MATERIAL SHOWN =>

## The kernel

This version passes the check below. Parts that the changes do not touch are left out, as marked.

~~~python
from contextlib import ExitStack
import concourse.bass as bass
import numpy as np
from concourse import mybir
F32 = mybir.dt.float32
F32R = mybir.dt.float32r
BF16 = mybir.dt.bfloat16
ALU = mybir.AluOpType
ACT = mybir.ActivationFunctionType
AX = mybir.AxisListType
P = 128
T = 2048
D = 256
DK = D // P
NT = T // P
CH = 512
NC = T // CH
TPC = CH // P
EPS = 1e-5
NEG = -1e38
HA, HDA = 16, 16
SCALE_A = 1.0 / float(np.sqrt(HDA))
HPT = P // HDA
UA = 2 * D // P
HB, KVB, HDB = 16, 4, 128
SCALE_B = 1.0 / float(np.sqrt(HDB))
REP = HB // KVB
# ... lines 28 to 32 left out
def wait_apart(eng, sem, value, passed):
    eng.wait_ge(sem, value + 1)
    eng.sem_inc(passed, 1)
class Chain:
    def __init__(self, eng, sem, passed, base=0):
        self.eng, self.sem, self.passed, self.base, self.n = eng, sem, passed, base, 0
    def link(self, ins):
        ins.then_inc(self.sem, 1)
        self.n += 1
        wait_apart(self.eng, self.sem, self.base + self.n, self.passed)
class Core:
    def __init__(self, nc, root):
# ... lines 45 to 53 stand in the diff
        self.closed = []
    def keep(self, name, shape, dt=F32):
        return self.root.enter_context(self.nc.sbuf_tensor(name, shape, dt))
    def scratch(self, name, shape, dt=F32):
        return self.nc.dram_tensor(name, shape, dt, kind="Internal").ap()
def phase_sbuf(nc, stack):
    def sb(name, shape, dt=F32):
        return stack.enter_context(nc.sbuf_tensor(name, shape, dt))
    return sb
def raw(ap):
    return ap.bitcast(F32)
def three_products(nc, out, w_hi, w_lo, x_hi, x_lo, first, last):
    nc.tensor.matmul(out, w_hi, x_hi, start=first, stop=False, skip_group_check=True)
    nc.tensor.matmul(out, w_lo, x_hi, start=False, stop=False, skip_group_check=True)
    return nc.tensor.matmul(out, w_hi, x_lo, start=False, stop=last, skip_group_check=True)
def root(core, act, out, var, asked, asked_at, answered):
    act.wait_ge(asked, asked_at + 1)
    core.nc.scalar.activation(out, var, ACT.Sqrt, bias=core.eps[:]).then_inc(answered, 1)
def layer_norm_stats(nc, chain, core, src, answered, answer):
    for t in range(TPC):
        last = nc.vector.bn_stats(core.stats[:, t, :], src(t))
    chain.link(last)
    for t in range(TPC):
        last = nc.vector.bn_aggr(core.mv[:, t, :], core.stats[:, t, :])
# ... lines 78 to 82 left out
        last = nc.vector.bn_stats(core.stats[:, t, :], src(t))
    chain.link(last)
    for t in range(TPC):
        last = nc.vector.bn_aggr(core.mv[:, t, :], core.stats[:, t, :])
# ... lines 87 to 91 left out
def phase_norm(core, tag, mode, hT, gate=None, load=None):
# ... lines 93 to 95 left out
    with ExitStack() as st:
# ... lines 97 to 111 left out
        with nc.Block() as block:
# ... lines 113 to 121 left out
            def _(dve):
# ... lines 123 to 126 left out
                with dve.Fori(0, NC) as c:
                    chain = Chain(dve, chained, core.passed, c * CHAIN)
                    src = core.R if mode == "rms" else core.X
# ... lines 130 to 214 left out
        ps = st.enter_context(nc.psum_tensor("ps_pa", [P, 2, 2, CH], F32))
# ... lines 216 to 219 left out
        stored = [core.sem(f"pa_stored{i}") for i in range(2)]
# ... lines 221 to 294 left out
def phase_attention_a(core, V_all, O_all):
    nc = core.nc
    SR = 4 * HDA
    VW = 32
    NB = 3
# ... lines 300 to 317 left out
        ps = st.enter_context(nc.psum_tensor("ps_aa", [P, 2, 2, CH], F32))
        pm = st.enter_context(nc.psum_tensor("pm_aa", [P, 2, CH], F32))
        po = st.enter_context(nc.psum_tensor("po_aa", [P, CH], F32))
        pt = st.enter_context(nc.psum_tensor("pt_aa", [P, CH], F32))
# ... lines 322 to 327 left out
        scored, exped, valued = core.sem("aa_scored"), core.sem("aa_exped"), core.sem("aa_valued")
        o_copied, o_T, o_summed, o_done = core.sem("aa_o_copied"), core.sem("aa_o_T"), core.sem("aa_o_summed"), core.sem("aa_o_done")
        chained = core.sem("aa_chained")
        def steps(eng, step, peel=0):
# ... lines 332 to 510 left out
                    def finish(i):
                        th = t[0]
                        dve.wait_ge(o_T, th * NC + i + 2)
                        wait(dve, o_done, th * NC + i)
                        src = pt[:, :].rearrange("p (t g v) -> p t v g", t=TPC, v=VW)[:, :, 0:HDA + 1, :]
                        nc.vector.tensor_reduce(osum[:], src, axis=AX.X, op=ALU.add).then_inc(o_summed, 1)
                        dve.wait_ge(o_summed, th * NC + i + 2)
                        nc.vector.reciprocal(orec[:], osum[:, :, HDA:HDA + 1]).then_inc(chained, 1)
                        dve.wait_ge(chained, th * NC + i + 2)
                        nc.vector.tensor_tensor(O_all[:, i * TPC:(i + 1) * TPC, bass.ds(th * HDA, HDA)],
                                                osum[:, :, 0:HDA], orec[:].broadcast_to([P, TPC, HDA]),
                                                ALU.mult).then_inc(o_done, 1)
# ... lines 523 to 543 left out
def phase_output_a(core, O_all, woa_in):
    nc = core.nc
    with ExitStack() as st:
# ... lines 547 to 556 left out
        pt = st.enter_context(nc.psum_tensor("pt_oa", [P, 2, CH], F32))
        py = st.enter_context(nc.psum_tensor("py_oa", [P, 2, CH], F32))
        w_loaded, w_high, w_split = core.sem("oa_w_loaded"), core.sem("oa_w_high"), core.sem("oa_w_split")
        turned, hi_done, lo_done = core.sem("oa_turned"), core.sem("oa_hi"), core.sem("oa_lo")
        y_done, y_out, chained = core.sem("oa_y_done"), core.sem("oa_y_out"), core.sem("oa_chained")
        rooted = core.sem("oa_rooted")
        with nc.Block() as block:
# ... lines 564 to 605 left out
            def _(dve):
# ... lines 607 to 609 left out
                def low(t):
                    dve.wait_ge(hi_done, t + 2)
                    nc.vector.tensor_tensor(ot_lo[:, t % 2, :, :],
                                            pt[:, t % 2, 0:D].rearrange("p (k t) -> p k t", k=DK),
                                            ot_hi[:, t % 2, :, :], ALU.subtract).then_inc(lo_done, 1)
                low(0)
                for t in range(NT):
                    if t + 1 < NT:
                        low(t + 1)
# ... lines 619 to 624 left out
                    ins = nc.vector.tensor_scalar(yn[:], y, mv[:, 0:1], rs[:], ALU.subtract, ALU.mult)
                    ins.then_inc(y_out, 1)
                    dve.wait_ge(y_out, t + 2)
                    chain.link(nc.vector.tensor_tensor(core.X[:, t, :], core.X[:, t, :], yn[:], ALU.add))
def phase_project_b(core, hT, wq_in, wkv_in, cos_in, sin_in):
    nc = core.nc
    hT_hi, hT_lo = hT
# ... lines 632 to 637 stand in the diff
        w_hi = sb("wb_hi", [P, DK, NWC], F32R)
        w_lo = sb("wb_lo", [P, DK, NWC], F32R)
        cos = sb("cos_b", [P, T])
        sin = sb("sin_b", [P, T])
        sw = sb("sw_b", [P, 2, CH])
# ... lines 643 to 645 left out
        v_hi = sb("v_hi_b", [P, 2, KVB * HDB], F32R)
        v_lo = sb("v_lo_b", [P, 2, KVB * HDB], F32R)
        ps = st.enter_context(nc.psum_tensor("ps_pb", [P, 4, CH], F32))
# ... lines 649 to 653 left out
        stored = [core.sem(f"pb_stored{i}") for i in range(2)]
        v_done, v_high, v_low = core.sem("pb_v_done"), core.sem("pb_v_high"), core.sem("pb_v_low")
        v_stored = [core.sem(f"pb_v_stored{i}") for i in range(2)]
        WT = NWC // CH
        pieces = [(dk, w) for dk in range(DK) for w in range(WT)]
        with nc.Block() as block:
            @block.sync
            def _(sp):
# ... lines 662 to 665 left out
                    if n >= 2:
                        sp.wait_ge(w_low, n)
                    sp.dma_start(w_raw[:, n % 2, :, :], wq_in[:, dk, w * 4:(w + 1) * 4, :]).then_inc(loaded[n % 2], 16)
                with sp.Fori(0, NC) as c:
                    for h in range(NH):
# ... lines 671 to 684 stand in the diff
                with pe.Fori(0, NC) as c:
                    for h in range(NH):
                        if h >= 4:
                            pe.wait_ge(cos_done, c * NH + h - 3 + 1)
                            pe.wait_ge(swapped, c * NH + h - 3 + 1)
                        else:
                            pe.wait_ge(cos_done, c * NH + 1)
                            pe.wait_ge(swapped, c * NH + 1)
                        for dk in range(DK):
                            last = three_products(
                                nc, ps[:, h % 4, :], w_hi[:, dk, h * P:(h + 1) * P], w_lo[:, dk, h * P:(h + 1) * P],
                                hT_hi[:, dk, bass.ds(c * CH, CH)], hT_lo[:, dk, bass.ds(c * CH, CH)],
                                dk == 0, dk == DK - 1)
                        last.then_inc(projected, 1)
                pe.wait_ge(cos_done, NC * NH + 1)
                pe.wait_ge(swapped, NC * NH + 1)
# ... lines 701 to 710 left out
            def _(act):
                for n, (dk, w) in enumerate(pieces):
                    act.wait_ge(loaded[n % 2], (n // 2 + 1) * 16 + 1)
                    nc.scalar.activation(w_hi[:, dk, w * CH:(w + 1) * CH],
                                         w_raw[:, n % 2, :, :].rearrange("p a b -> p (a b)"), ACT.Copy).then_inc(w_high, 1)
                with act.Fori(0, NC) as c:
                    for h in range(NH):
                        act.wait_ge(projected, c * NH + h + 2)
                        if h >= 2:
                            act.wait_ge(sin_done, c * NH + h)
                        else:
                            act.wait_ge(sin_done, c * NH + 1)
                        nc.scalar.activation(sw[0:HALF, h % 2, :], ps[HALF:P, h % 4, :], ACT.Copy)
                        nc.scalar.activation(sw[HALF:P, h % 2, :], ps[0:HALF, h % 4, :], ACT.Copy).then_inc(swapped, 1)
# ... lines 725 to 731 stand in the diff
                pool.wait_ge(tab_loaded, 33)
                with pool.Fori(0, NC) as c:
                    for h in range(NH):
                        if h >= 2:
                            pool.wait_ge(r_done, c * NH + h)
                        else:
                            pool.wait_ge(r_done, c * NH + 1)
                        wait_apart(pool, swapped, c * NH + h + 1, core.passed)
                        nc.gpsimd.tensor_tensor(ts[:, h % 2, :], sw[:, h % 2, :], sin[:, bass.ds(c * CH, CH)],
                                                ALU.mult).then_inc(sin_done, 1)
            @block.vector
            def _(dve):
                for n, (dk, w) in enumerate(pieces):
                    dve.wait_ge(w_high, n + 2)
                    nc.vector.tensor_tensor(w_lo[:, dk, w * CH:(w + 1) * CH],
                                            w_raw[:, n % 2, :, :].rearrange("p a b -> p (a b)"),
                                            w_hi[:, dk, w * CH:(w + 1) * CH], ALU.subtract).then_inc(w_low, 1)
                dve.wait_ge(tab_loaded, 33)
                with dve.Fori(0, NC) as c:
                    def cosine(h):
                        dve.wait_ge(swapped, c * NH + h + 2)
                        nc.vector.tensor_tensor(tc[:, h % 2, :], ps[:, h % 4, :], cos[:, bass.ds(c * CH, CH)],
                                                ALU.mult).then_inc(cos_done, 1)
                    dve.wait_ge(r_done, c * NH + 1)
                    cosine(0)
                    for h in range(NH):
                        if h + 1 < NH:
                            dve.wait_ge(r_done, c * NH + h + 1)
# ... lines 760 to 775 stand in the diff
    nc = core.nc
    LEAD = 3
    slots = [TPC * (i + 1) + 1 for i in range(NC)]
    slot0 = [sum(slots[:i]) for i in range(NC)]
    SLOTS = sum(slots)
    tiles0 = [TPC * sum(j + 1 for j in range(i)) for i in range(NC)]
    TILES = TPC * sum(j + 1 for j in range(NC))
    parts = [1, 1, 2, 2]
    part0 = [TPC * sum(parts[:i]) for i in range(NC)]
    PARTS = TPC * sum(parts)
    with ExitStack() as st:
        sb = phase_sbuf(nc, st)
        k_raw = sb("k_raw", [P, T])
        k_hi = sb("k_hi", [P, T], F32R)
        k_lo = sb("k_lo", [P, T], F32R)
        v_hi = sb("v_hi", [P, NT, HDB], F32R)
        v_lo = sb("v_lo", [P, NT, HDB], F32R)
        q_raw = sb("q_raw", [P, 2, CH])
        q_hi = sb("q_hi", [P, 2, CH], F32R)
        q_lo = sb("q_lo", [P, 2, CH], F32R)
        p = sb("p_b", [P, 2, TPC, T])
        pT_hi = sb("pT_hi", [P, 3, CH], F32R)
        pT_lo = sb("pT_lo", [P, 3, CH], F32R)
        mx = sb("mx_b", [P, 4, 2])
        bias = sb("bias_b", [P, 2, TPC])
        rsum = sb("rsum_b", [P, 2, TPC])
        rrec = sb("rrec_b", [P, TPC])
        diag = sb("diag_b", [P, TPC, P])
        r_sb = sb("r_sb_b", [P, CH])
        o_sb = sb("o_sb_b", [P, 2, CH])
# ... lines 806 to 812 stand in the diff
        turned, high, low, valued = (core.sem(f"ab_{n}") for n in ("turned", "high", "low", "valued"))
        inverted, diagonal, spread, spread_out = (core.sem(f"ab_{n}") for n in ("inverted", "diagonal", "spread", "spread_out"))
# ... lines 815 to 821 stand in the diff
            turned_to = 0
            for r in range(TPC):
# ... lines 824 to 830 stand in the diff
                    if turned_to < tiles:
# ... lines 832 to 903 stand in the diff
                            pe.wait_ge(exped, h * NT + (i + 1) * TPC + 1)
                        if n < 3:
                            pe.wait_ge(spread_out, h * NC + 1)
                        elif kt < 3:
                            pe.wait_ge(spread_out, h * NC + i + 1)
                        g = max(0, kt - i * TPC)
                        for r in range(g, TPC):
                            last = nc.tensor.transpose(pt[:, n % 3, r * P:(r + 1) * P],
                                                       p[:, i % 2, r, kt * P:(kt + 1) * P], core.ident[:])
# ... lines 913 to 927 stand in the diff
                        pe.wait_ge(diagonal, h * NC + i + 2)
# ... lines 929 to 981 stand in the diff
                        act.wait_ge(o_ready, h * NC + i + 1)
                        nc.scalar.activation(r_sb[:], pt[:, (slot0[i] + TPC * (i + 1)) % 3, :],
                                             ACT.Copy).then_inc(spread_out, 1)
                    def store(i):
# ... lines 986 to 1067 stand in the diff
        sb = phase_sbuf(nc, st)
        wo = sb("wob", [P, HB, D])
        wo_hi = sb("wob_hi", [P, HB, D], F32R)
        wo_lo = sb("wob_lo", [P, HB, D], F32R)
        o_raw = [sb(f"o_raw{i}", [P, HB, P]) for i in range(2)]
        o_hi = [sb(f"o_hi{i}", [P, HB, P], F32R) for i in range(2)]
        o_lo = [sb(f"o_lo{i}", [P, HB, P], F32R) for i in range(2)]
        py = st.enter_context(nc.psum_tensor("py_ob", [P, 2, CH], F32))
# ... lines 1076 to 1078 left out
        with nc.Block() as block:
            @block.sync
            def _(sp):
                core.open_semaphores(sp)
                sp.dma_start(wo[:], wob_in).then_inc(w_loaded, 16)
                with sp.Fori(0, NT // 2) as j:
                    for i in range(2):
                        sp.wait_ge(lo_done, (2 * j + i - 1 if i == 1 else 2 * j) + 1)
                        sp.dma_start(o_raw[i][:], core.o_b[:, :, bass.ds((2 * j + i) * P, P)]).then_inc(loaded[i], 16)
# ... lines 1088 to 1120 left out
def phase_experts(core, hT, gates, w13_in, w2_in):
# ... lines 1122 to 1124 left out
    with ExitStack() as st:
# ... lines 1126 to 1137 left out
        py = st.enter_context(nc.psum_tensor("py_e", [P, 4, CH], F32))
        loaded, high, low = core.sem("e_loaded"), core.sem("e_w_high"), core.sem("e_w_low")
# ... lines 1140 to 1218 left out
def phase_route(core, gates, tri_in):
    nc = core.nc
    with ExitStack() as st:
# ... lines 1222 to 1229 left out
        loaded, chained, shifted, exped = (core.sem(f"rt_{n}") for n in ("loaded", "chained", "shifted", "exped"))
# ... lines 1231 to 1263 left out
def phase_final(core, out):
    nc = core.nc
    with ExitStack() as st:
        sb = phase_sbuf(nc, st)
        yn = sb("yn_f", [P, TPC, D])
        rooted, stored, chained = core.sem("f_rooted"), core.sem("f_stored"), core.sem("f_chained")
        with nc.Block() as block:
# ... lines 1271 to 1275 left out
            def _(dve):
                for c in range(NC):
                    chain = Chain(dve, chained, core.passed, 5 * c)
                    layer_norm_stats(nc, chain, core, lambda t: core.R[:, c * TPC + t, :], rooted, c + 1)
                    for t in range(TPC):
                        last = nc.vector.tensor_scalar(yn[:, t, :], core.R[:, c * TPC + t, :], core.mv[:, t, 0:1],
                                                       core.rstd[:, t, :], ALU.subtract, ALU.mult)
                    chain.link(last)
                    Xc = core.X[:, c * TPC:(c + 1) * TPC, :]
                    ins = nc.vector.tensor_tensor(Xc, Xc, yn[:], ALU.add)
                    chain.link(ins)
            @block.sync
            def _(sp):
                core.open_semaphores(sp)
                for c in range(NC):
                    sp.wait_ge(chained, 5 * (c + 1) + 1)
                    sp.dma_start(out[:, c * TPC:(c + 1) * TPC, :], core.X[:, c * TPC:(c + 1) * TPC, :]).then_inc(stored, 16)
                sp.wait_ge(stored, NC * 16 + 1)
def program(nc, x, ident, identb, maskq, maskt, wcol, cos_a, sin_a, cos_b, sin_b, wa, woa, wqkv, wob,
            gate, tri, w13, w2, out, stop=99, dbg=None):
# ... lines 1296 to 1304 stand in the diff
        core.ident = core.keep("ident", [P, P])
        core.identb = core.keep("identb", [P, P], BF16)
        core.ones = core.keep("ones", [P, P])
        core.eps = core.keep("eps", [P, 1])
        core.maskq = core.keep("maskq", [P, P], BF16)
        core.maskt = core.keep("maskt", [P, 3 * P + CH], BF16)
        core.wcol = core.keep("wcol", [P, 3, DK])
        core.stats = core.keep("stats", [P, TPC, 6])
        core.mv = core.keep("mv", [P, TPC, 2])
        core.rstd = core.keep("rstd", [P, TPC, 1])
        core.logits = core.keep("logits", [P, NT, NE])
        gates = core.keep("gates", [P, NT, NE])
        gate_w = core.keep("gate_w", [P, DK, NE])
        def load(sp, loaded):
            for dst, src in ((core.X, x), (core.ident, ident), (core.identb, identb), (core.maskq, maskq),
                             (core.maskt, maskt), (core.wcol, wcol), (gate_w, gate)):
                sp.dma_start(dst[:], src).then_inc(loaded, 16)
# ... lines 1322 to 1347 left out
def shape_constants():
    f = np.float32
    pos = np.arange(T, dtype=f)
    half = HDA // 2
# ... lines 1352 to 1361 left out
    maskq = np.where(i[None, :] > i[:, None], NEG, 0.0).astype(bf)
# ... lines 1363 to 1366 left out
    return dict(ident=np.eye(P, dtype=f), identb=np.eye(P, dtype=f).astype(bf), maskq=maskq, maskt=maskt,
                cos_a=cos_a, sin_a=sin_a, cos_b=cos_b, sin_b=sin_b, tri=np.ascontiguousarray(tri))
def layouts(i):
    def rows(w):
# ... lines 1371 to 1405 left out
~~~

WORK TO COMPLETE => Would you please return every line in the listing where "osum" shows up?

RESPONSE =>
                        nc.vector.tensor_reduce(osum[:], src, axis=AX.X, op=ALU.add).then_inc(o_summed, 1)
                        nc.vector.reciprocal(orec[:], osum[:, :, HDA:HDA + 1]).then_inc(chained, 1)
                                                osum[:, :, 0:HDA], orec[:].broadcast_to([P, TPC, HDA]),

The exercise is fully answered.